(Material provided):
- - - - - - -

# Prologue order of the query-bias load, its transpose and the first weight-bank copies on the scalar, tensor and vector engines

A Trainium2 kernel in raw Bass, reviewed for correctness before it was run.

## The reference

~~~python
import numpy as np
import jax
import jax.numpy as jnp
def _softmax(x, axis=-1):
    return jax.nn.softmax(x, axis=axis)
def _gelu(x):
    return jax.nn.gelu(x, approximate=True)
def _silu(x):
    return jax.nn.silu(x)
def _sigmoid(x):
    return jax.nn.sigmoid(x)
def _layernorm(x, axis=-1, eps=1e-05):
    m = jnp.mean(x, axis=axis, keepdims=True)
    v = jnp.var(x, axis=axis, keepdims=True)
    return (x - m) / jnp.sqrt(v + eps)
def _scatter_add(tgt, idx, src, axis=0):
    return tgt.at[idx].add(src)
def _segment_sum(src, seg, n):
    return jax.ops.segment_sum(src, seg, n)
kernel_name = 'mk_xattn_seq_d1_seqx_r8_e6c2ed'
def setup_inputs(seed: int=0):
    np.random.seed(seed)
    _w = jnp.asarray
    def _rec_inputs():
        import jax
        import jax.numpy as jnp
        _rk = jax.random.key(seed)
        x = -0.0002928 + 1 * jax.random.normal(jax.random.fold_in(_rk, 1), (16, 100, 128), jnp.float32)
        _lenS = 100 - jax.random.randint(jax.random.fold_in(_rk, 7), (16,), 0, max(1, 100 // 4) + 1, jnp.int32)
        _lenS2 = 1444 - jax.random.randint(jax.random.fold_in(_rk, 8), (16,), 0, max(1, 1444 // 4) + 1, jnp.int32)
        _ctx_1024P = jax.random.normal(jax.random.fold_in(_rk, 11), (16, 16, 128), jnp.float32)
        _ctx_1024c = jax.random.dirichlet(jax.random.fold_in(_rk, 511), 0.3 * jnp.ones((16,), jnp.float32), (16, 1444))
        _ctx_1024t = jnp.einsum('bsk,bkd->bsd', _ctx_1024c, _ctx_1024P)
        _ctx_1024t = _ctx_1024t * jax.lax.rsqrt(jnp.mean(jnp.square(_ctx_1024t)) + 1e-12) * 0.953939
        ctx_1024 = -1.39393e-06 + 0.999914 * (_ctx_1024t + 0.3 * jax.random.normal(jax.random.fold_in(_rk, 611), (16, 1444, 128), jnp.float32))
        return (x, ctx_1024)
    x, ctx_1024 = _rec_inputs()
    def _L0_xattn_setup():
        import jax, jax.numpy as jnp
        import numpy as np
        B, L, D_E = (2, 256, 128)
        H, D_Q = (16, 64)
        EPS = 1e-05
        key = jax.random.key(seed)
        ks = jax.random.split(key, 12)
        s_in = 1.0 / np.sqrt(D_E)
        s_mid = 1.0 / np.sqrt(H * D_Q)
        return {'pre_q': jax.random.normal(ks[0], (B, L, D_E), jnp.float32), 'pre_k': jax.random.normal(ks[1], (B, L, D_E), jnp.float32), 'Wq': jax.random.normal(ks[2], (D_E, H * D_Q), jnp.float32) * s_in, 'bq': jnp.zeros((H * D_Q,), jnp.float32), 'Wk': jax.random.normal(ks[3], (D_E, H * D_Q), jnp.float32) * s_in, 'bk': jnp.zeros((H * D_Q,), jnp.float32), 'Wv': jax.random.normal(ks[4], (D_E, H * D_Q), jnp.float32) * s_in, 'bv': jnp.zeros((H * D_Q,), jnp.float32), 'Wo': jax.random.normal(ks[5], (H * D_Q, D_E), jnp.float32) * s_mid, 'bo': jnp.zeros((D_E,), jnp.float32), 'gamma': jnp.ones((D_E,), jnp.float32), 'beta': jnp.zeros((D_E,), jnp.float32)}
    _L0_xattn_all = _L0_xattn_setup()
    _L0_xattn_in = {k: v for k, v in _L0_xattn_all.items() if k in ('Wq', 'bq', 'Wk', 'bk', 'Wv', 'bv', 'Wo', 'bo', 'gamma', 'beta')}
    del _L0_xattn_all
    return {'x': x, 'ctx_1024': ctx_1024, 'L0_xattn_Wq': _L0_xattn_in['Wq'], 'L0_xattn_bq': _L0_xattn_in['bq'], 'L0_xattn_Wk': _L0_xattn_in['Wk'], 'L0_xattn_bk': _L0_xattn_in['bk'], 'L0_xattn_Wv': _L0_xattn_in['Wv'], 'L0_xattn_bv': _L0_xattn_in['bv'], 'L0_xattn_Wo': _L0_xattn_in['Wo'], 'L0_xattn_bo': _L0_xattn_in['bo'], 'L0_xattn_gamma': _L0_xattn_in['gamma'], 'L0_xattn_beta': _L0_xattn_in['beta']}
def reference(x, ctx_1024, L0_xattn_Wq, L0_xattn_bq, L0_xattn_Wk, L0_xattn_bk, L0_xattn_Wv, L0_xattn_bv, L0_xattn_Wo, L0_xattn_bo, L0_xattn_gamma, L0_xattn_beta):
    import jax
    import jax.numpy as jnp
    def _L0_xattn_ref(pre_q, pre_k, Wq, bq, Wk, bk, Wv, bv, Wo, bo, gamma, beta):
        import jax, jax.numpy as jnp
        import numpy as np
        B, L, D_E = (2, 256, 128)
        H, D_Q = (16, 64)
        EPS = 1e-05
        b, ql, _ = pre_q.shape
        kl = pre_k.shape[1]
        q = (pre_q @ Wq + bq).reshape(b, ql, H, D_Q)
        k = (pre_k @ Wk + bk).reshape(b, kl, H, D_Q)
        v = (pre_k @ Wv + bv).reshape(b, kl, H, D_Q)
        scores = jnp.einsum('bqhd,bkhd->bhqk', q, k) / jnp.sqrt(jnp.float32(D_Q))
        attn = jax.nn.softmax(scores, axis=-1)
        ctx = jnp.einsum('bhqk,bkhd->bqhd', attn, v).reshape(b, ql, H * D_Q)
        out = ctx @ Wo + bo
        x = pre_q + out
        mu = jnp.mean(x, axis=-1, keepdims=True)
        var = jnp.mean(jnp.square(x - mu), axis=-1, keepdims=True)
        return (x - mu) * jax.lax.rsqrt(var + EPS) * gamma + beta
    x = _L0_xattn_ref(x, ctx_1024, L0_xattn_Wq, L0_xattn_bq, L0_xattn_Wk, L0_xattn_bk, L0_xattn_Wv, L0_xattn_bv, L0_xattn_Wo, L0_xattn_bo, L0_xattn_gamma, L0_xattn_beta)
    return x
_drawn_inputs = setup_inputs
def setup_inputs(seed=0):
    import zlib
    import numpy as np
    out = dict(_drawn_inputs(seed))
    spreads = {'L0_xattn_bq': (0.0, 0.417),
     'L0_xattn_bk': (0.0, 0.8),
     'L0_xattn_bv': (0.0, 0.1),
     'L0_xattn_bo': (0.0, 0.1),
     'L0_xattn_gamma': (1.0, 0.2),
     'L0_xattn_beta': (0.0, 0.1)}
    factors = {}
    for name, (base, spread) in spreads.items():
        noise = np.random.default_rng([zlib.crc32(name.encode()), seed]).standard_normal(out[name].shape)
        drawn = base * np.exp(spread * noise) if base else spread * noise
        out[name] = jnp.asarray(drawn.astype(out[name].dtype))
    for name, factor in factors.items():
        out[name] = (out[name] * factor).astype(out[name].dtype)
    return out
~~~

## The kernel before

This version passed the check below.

- - - - - - -

(What is being asked): The entries must all be transcribed exactly.

(Solution to the exercise):
# Prologue order of the query-bias load, its transpose and the first weight-bank copies on the scalar, tensor and vector engines

A Trainium2 kernel in raw Bass, reviewed for correctness before it was run.

## The reference

~~~python
import numpy as np
import jax
import jax.numpy as jnp
def _softmax(x, axis=-1):
    return jax.nn.softmax(x, axis=axis)
def _gelu(x):
    return jax.nn.gelu(x, approximate=True)
def _silu(x):
    return jax.nn.silu(x)
def _sigmoid(x):
    return jax.nn.sigmoid(x)
def _layernorm(x, axis=-1, eps=1e-05):
    m = jnp.mean(x, axis=axis, keepdims=True)
    v = jnp.var(x, axis=axis, keepdims=True)
    return (x - m) / jnp.sqrt(v + eps)
def _scatter_add(tgt, idx, src, axis=0):
    return tgt.at[idx].add(src)
def _segment_sum(src, seg, n):
    return jax.ops.segment_sum(src, seg, n)
kernel_name = 'mk_xattn_seq_d1_seqx_r8_e6c2ed'
def setup_inputs(seed: int=0):
    np.random.seed(seed)
    _w = jnp.asarray
    def _rec_inputs():
        import jax
        import jax.numpy as jnp
        _rk = jax.random.key(seed)
        x = -0.0002928 + 1 * jax.random.normal(jax.random.fold_in(_rk, 1), (16, 100, 128), jnp.float32)
        _lenS = 100 - jax.random.randint(jax.random.fold_in(_rk, 7), (16,), 0, max(1, 100 // 4) + 1, jnp.int32)
        _lenS2 = 1444 - jax.random.randint(jax.random.fold_in(_rk, 8), (16,), 0, max(1, 1444 // 4) + 1, jnp.int32)
        _ctx_1024P = jax.random.normal(jax.random.fold_in(_rk, 11), (16, 16, 128), jnp.float32)
        _ctx_1024c = jax.random.dirichlet(jax.random.fold_in(_rk, 511), 0.3 * jnp.ones((16,), jnp.float32), (16, 1444))
        _ctx_1024t = jnp.einsum('bsk,bkd->bsd', _ctx_1024c, _ctx_1024P)
        _ctx_1024t = _ctx_1024t * jax.lax.rsqrt(jnp.mean(jnp.square(_ctx_1024t)) + 1e-12) * 0.953939
        ctx_1024 = -1.39393e-06 + 0.999914 * (_ctx_1024t + 0.3 * jax.random.normal(jax.random.fold_in(_rk, 611), (16, 1444, 128), jnp.float32))
        return (x, ctx_1024)
    x, ctx_1024 = _rec_inputs()
    def _L0_xattn_setup():
        import jax, jax.numpy as jnp
        import numpy as np
        B, L, D_E = (2, 256, 128)
        H, D_Q = (16, 64)
        EPS = 1e-05
        key = jax.random.key(seed)
        ks = jax.random.split(key, 12)
        s_in = 1.0 / np.sqrt(D_E)
        s_mid = 1.0 / np.sqrt(H * D_Q)
        return {'pre_q': jax.random.normal(ks[0], (B, L, D_E), jnp.float32), 'pre_k': jax.random.normal(ks[1], (B, L, D_E), jnp.float32), 'Wq': jax.random.normal(ks[2], (D_E, H * D_Q), jnp.float32) * s_in, 'bq': jnp.zeros((H * D_Q,), jnp.float32), 'Wk': jax.random.normal(ks[3], (D_E, H * D_Q), jnp.float32) * s_in, 'bk': jnp.zeros((H * D_Q,), jnp.float32), 'Wv': jax.random.normal(ks[4], (D_E, H * D_Q), jnp.float32) * s_in, 'bv': jnp.zeros((H * D_Q,), jnp.float32), 'Wo': jax.random.normal(ks[5], (H * D_Q, D_E), jnp.float32) * s_mid, 'bo': jnp.zeros((D_E,), jnp.float32), 'gamma': jnp.ones((D_E,), jnp.float32), 'beta': jnp.zeros((D_E,), jnp.float32)}
    _L0_xattn_all = _L0_xattn_setup()
    _L0_xattn_in = {k: v for k, v in _L0_xattn_all.items() if k in ('Wq', 'bq', 'Wk', 'bk', 'Wv', 'bv', 'Wo', 'bo', 'gamma', 'beta')}
    del _L0_xattn_all
    return {'x': x, 'ctx_1024': ctx_1024, 'L0_xattn_Wq': _L0_xattn_in['Wq'], 'L0_xattn_bq': _L0_xattn_in['bq'], 'L0_xattn_Wk': _L0_xattn_in['Wk'], 'L0_xattn_bk': _L0_xattn_in['bk'], 'L0_xattn_Wv': _L0_xattn_in['Wv'], 'L0_xattn_bv': _L0_xattn_in['bv'], 'L0_xattn_Wo': _L0_xattn_in['Wo'], 'L0_xattn_bo': _L0_xattn_in['bo'], 'L0_xattn_gamma': _L0_xattn_in['gamma'], 'L0_xattn_beta': _L0_xattn_in['beta']}
def reference(x, ctx_1024, L0_xattn_Wq, L0_xattn_bq, L0_xattn_Wk, L0_xattn_bk, L0_xattn_Wv, L0_xattn_bv, L0_xattn_Wo, L0_xattn_bo, L0_xattn_gamma, L0_xattn_beta):
    import jax
    import jax.numpy as jnp
    def _L0_xattn_ref(pre_q, pre_k, Wq, bq, Wk, bk, Wv, bv, Wo, bo, gamma, beta):
        import jax, jax.numpy as jnp
        import numpy as np
        B, L, D_E = (2, 256, 128)
        H, D_Q = (16, 64)
        EPS = 1e-05
        b, ql, _ = pre_q.shape
        kl = pre_k.shape[1]
        q = (pre_q @ Wq + bq).reshape(b, ql, H, D_Q)
        k = (pre_k @ Wk + bk).reshape(b, kl, H, D_Q)
        v = (pre_k @ Wv + bv).reshape(b, kl, H, D_Q)
        scores = jnp.einsum('bqhd,bkhd->bhqk', q, k) / jnp.sqrt(jnp.float32(D_Q))
        attn = jax.nn.softmax(scores, axis=-1)
        ctx = jnp.einsum('bhqk,bkhd->bqhd', attn, v).reshape(b, ql, H * D_Q)
        out = ctx @ Wo + bo
        x = pre_q + out
        mu = jnp.mean(x, axis=-1, keepdims=True)
        var = jnp.mean(jnp.square(x - mu), axis=-1, keepdims=True)
        return (x - mu) * jax.lax.rsqrt(var + EPS) * gamma + beta
    x = _L0_xattn_ref(x, ctx_1024, L0_xattn_Wq, L0_xattn_bq, L0_xattn_Wk, L0_xattn_bk, L0_xattn_Wv, L0_xattn_bv, L0_xattn_Wo, L0_xattn_bo, L0_xattn_gamma, L0_xattn_beta)
    return x
_drawn_inputs = setup_inputs
def setup_inputs(seed=0):
    import zlib
    import numpy as np
    out = dict(_drawn_inputs(seed))
    spreads = {'L0_xattn_bq': (0.0, 0.417),
     'L0_xattn_bk': (0.0, 0.8),
     'L0_xattn_bv': (0.0, 0.1),
     'L0_xattn_bo': (0.0, 0.1),
     'L0_xattn_gamma': (1.0, 0.2),
     'L0_xattn_beta': (0.0, 0.1)}
    factors = {}
    for name, (base, spread) in spreads.items():
        noise = np.random.default_rng([zlib.crc32(name.encode()), seed]).standard_normal(out[name].shape)
        drawn = base * np.exp(spread * noise) if base else spread * noise
        out[name] = jnp.asarray(drawn.astype(out[name].dtype))
    for name, factor in factors.items():
        out[name] = (out[name] * factor).astype(out[name].dtype)
    return out
~~~

## The kernel before

This version passed the check below.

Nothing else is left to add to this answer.